Samovojski noted that machinery sometimes breaks the fiber cable, interrupting connectivity.
“That can pose production delay with the tele-remote operation,” he said.
“Terminating the fiber underground is always a challenge, you need to have that kind of expertise and it consumes a lot of time and it’s expensive. Even to do the splicing, you need to have a special tool for that and with the water underground, it’s a challenge.”
As a result, Newmont Goldcorp’s Borden gold mine in northern Ontario is one of 21 mines globally that has installed Maestro’s Plexus PowerNet as a complement to fiber or Wi-Fi The Plexus system is designed to carry both power and data over a flexible, copper coaxial cable that is durable and rugged enough to withstand harsh underground conditions. It eliminates the need for a separate power cable and can be integrated into any kind of IP based network – Cisco or otherwise.
Maestro’s marketing director Shannon Katary likens the Plexus nodes to Lego pieces that can easily be put in, taken out and relocated as required.
“What you choose to connect the power nodes to depends on the client’s needs,” she says, including IP phones, tablets, air quality sensors, or tele-remote equipment. “The client can use the same infrastructure over and over and it can be customized and built to their standards.”
The Plexus nodes, which connect to wireless access points or various IP devices, can be installed up to 1.5 km apart.
The Borden crew quickly became comfortable with the technology, Samovojski says.

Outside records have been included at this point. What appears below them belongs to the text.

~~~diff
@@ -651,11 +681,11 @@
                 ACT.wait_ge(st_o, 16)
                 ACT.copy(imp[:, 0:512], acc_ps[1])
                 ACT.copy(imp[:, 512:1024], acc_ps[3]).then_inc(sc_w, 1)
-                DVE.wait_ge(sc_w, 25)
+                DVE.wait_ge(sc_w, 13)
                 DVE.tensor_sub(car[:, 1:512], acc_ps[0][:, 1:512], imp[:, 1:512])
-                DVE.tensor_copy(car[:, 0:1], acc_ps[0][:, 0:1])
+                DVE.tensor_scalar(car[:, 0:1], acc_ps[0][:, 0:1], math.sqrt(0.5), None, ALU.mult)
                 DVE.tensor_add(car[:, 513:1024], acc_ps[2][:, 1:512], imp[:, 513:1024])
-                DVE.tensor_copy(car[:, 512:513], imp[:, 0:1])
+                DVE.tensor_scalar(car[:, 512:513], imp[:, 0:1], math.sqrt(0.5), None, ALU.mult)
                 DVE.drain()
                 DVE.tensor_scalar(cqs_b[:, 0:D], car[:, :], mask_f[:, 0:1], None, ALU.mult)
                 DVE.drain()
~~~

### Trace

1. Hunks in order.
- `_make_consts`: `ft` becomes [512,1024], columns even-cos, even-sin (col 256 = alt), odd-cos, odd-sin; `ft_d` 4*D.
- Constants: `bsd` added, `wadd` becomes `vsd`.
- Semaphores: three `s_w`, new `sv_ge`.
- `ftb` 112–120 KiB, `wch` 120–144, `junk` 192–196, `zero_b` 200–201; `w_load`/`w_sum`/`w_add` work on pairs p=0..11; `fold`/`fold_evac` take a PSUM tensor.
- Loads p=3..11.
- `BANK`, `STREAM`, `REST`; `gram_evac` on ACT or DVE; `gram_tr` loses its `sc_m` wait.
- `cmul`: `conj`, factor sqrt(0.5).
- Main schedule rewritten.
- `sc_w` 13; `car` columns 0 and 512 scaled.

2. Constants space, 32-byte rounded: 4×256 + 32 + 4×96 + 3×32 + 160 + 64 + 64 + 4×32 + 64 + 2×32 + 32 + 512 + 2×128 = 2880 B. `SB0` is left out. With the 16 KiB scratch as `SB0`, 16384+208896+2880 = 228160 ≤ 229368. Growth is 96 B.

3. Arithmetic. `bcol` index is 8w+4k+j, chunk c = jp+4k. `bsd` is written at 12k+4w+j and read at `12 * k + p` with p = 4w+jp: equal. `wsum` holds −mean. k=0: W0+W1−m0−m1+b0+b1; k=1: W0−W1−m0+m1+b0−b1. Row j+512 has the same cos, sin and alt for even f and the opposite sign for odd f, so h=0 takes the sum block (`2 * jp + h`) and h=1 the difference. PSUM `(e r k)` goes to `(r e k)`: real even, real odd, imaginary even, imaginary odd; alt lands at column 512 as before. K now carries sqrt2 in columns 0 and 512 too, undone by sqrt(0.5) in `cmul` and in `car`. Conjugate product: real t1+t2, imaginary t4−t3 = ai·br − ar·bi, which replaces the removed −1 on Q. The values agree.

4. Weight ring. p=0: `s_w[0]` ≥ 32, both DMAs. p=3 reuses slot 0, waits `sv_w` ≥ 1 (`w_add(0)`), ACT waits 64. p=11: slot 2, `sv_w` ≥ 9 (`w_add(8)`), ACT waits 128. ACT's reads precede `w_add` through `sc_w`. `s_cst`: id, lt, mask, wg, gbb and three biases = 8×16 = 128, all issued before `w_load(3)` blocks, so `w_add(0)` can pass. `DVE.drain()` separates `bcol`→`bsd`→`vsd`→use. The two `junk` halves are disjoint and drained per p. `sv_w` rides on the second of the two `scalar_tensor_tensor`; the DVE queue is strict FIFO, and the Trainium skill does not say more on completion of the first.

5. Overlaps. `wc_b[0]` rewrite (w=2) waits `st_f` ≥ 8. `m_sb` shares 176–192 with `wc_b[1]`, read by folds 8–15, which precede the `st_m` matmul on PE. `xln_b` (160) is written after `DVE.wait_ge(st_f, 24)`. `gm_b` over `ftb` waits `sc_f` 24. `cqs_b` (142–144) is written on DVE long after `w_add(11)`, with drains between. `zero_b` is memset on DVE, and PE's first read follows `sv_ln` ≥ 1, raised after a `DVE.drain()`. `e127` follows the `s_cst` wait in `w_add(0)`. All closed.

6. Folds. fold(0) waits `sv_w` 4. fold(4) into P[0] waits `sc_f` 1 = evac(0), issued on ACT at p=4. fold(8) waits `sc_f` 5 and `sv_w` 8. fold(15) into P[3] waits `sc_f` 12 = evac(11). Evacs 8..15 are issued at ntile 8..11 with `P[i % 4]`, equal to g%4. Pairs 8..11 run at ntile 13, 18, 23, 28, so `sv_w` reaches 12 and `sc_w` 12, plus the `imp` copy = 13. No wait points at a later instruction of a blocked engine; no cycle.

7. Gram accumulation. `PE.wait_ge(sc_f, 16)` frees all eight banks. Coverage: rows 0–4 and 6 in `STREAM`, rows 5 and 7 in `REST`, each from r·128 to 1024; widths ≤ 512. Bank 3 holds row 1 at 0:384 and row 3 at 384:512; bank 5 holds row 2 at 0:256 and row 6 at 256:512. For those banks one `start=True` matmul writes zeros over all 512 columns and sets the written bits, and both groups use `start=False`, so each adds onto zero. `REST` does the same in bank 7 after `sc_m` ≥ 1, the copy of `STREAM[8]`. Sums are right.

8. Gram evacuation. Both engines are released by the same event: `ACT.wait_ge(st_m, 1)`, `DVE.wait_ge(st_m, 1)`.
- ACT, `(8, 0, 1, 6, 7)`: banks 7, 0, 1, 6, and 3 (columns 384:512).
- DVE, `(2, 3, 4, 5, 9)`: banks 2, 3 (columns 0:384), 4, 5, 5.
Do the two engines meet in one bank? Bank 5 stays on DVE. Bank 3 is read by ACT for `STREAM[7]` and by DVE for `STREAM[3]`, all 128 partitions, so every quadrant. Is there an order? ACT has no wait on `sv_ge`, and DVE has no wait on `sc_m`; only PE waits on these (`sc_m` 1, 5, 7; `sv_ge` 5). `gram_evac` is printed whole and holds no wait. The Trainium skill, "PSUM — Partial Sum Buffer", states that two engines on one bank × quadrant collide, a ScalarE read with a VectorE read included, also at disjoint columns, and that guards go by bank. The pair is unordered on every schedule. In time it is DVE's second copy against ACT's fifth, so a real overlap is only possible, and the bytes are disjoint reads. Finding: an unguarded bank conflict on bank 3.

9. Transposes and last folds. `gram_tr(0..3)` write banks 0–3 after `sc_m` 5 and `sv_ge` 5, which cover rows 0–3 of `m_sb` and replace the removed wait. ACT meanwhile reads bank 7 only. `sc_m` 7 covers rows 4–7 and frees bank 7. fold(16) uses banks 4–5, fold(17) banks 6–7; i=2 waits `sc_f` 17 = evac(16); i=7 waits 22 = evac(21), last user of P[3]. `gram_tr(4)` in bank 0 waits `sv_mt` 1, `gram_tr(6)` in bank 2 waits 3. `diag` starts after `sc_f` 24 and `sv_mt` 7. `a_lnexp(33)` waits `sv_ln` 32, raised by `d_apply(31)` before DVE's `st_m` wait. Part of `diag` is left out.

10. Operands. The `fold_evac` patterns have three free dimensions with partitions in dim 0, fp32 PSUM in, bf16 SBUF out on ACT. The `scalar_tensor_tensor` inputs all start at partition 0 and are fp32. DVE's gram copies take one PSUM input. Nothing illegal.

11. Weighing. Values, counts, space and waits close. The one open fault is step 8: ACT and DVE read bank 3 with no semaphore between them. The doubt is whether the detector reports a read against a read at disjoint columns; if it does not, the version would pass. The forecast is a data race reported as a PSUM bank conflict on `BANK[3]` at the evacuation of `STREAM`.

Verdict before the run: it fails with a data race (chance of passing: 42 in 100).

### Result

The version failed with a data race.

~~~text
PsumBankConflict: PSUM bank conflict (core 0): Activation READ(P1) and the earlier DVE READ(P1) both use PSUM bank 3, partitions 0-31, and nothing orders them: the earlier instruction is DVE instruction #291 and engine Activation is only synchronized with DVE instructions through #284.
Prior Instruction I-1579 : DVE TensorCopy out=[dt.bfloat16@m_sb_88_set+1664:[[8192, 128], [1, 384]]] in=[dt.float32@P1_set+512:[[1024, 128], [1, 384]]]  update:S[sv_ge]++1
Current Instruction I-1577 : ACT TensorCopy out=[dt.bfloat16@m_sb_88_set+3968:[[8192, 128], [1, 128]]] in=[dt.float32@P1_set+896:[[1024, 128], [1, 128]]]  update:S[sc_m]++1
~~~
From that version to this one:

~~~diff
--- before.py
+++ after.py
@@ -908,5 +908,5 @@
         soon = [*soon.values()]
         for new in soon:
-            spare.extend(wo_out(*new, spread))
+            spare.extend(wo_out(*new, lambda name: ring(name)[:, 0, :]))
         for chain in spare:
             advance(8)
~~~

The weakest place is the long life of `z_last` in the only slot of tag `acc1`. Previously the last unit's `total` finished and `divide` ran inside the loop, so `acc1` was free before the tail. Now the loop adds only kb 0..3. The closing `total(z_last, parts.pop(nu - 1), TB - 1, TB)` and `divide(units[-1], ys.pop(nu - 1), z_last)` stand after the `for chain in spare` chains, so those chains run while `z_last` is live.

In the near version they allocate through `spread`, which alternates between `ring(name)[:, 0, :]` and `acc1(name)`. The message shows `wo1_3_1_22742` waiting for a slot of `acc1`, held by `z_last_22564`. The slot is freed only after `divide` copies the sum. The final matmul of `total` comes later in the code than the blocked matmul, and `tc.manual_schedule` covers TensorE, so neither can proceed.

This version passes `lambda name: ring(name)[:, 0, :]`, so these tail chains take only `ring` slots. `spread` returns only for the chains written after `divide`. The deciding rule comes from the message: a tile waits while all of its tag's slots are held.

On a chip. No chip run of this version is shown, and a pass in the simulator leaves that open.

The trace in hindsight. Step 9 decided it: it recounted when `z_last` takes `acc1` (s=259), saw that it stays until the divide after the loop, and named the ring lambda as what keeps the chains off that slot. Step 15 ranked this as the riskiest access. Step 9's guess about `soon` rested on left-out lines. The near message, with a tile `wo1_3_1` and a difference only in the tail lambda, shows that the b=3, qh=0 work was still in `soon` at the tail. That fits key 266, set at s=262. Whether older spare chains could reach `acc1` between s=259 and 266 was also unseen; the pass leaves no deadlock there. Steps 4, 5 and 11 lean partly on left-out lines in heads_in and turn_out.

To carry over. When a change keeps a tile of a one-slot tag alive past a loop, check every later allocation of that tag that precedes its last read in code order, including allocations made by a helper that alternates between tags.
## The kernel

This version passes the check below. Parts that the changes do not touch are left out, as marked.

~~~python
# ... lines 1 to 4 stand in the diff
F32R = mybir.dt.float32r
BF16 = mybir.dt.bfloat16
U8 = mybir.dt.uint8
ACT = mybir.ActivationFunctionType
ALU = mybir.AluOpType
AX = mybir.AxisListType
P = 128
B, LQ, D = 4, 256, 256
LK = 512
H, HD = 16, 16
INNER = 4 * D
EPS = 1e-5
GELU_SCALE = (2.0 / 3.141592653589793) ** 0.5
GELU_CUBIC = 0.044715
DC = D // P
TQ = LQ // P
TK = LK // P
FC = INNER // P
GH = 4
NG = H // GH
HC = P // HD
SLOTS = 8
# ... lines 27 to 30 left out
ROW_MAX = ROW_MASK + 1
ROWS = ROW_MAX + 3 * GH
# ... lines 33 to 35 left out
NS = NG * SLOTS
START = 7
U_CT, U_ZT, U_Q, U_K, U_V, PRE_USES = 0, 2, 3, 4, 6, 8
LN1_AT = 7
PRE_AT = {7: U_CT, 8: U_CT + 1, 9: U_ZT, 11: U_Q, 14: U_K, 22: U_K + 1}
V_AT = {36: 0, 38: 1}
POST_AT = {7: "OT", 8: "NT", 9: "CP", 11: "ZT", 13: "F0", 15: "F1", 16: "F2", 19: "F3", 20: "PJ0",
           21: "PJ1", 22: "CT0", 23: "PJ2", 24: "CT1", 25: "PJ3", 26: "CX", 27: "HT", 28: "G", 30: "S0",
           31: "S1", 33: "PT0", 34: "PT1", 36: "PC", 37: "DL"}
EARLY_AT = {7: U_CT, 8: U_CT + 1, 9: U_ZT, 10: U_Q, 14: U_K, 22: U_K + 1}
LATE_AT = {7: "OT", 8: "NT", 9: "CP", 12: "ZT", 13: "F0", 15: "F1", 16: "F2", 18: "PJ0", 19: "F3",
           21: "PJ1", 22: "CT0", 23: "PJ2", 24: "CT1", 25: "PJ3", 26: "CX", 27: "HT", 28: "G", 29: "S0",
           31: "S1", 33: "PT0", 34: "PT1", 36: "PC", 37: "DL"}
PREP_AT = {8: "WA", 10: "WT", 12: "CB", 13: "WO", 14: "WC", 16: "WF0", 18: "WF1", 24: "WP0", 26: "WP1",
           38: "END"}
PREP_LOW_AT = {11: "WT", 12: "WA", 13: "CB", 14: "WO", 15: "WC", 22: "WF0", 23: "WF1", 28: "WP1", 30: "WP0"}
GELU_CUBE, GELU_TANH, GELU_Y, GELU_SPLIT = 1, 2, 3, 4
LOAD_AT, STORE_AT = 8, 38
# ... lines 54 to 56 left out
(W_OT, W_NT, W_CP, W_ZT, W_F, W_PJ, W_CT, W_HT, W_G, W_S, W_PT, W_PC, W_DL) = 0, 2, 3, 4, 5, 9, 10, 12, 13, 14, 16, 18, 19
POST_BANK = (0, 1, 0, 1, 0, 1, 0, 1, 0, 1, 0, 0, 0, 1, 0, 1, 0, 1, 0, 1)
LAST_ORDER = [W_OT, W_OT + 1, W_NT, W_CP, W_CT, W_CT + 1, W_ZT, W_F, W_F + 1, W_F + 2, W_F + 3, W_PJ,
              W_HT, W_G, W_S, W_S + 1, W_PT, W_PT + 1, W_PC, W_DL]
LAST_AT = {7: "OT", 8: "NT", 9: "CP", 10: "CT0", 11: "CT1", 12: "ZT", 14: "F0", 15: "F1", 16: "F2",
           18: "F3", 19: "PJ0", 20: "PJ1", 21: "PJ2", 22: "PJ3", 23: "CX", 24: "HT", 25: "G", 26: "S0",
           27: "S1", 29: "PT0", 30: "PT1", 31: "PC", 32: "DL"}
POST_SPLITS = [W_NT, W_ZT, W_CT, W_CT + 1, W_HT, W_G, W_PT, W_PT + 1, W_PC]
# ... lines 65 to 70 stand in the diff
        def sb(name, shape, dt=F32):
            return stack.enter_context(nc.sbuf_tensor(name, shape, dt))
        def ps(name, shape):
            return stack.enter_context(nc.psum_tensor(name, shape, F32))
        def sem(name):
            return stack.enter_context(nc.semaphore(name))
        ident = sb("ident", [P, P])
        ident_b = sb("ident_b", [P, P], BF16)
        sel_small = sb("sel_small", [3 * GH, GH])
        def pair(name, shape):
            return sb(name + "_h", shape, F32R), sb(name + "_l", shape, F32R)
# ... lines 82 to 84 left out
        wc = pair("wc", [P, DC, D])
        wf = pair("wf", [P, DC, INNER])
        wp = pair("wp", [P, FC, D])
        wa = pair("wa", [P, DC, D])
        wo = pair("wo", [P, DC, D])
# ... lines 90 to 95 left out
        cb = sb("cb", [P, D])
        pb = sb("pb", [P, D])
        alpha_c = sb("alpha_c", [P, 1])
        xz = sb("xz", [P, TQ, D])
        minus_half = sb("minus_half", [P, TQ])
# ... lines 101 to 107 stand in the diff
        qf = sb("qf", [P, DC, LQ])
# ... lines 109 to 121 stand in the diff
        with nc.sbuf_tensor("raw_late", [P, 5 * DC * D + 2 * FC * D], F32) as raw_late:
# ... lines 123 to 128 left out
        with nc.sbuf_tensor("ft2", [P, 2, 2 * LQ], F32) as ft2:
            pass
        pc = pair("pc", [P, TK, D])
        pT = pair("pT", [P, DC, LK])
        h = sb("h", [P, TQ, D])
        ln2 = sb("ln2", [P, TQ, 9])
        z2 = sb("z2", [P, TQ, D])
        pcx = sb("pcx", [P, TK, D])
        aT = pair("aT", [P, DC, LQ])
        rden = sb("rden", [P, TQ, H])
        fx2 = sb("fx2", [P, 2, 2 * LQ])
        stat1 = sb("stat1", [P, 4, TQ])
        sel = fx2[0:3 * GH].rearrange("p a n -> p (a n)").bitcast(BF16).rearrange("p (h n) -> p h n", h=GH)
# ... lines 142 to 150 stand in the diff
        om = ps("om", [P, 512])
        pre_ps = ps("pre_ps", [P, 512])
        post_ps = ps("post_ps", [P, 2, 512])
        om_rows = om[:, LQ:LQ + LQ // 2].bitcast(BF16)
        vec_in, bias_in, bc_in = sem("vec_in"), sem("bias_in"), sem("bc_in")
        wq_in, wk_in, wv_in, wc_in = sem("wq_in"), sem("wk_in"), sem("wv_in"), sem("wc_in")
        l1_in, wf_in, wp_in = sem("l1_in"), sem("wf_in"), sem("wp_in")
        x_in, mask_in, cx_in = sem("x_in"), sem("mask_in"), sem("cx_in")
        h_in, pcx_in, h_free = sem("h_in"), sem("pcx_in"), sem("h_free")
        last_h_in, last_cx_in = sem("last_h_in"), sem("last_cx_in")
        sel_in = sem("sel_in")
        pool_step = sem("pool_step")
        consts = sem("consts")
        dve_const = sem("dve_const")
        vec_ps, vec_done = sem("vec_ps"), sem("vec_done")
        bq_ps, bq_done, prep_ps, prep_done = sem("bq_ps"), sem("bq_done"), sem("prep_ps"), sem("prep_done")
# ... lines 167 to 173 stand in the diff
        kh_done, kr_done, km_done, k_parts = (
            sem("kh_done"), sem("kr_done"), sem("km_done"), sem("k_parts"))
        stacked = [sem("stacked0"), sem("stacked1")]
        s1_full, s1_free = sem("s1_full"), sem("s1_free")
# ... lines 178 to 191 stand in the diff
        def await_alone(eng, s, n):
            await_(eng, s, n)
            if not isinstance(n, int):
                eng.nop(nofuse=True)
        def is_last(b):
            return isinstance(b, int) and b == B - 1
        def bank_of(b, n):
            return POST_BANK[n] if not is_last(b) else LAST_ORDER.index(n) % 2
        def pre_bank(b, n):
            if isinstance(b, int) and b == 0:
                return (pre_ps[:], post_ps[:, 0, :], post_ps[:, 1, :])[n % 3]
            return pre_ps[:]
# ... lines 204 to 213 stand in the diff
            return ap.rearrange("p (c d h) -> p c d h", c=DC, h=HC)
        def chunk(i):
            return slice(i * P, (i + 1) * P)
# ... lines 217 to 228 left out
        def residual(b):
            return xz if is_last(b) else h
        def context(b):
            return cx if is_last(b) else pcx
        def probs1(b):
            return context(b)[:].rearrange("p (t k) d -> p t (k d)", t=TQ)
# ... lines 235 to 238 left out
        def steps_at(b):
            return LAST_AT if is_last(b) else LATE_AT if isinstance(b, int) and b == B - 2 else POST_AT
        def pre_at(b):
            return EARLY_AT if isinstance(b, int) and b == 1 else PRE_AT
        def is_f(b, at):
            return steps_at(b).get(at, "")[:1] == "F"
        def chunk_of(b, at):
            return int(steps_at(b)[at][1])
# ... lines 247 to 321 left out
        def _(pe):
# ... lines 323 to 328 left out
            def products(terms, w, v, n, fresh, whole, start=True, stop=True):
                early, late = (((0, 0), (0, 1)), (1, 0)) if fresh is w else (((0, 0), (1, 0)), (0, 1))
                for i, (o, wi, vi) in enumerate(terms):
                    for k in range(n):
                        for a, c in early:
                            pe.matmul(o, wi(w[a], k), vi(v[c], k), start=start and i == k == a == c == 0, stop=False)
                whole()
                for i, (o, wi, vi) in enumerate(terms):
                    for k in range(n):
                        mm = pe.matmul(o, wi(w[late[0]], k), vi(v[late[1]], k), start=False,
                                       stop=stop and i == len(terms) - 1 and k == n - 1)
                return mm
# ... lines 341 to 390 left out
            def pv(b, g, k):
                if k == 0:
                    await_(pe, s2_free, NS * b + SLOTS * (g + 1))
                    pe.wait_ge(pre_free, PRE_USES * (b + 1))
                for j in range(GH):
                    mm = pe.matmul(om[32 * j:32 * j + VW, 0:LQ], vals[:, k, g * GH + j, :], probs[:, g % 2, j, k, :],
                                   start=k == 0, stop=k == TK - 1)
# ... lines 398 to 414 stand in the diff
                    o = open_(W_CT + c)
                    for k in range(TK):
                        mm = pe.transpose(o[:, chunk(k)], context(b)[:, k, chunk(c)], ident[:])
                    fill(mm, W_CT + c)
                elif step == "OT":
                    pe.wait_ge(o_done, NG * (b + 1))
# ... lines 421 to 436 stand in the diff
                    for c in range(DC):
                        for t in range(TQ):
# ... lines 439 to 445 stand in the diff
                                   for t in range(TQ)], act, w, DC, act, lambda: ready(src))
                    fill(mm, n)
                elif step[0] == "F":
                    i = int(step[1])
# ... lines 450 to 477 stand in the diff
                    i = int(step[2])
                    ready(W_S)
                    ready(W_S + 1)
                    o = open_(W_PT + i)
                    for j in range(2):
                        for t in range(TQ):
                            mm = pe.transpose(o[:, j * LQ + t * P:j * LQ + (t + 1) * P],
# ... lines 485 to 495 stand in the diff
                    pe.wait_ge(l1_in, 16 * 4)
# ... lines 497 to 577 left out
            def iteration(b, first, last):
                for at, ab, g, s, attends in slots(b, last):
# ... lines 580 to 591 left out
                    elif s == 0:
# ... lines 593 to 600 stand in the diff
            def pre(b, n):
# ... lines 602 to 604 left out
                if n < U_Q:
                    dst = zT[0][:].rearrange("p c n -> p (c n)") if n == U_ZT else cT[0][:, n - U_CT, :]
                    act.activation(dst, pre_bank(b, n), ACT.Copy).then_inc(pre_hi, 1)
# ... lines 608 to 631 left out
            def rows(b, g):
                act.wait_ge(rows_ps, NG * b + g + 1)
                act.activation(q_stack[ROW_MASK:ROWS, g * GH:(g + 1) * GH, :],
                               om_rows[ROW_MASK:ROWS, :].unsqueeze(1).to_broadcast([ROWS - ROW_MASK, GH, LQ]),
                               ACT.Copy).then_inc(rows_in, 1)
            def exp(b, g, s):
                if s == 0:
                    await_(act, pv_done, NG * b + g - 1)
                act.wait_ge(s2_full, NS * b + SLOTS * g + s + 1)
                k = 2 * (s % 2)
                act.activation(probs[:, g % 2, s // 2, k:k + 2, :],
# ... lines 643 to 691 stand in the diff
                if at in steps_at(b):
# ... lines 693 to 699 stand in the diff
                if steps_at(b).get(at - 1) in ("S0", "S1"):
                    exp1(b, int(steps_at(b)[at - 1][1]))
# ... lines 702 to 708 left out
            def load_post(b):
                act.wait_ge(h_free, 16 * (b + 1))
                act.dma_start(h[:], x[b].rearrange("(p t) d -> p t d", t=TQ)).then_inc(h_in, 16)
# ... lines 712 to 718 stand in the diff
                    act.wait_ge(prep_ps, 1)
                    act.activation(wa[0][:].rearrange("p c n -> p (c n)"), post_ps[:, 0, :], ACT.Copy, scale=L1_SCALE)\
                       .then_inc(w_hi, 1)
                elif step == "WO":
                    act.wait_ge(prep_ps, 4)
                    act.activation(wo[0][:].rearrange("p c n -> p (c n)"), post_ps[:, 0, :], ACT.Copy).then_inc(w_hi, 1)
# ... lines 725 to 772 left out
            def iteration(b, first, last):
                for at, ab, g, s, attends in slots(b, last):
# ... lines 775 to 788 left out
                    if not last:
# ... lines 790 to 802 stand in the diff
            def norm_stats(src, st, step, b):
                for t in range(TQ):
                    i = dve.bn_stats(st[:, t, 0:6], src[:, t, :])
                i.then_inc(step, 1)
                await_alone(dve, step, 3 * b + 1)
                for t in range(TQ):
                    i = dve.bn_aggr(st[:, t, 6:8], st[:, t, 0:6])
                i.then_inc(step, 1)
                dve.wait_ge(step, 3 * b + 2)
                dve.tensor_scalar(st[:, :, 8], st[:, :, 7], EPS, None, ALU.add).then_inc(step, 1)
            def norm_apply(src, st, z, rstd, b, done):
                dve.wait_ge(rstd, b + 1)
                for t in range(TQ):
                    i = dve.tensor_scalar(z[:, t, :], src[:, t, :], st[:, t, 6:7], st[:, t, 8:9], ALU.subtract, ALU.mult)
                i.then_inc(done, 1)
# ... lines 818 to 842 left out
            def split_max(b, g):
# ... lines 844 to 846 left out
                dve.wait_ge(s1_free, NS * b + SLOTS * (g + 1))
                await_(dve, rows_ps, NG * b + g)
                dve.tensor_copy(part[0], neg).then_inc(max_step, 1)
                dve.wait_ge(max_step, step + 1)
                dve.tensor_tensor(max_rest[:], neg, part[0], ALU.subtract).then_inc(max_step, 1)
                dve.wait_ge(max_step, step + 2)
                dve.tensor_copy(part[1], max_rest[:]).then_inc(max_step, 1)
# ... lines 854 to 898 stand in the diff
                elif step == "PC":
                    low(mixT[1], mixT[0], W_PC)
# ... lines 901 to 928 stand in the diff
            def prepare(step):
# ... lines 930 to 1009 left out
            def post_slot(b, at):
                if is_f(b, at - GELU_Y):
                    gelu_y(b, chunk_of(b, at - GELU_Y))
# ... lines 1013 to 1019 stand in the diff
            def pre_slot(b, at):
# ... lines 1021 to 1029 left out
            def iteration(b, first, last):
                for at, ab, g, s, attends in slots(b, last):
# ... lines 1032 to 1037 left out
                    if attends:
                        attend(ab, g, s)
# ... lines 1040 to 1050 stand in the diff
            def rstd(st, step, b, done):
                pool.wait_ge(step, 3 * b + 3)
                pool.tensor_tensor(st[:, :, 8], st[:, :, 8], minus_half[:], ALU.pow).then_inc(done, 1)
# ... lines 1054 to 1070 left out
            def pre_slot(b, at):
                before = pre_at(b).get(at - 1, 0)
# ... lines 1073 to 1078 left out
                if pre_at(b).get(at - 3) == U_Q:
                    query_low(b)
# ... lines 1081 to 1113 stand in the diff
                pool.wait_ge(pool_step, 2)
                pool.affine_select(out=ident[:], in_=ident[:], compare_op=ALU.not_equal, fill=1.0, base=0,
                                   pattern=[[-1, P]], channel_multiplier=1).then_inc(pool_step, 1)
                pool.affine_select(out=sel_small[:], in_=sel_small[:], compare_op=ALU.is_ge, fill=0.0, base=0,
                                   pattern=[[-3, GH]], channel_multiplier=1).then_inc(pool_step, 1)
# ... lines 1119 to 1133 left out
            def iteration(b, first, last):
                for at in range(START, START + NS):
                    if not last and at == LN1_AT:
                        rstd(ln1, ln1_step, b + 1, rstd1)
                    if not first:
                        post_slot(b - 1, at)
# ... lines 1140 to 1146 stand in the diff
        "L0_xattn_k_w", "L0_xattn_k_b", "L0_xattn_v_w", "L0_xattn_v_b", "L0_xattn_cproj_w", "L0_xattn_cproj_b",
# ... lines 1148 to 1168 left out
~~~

“The Plexus PowerNet is proven technology at Borden,” he said. “It works, it’s easy to install, and easy to advance.”
Borden’s array of connected technology includes tele-remote operation of LHDs from surface, vibration sensors, a PoE+ camera, tele-op laser safety barrier and an IP based blasting system.
“With the connected mine, it’s critical for production to have good connectivity and also to monitor activity and safety,” Samovojski noted, adding that the Plexus technology also helps provide low latency communications at Borden.
“When we connect a bunch of things on the same segment of the network, or even with fiber, we can have latency spikes inside the network, so it’s important to have a good strategy to implement quality of service – to be sure we always prioritize real-time technology like the tele-remote equipment or the camera system.”
With Borden and other clients on board, Maestro is keen on expanding its reach – in the U.S., in Latin America and Africa.
Gribbons wants to more than double the number of mines that employ Maestro products this year.
While the benefits of the company’s air quality and other monitoring systems are easy to understand, the Plexus has been a little more challenging to sell. The main barriers to adoption are mainly the fact that most companies have never seen a solution like the Plexus and don’t know that such an alternative exists.
“Our competition is not a company, our competition is the conventional, old way of doing things,” Gribbons says.
“We aim to change the way that underground mines communicate and to strip out complexity in automation jobs and make configuration flexible and easy. We make the complex simple.”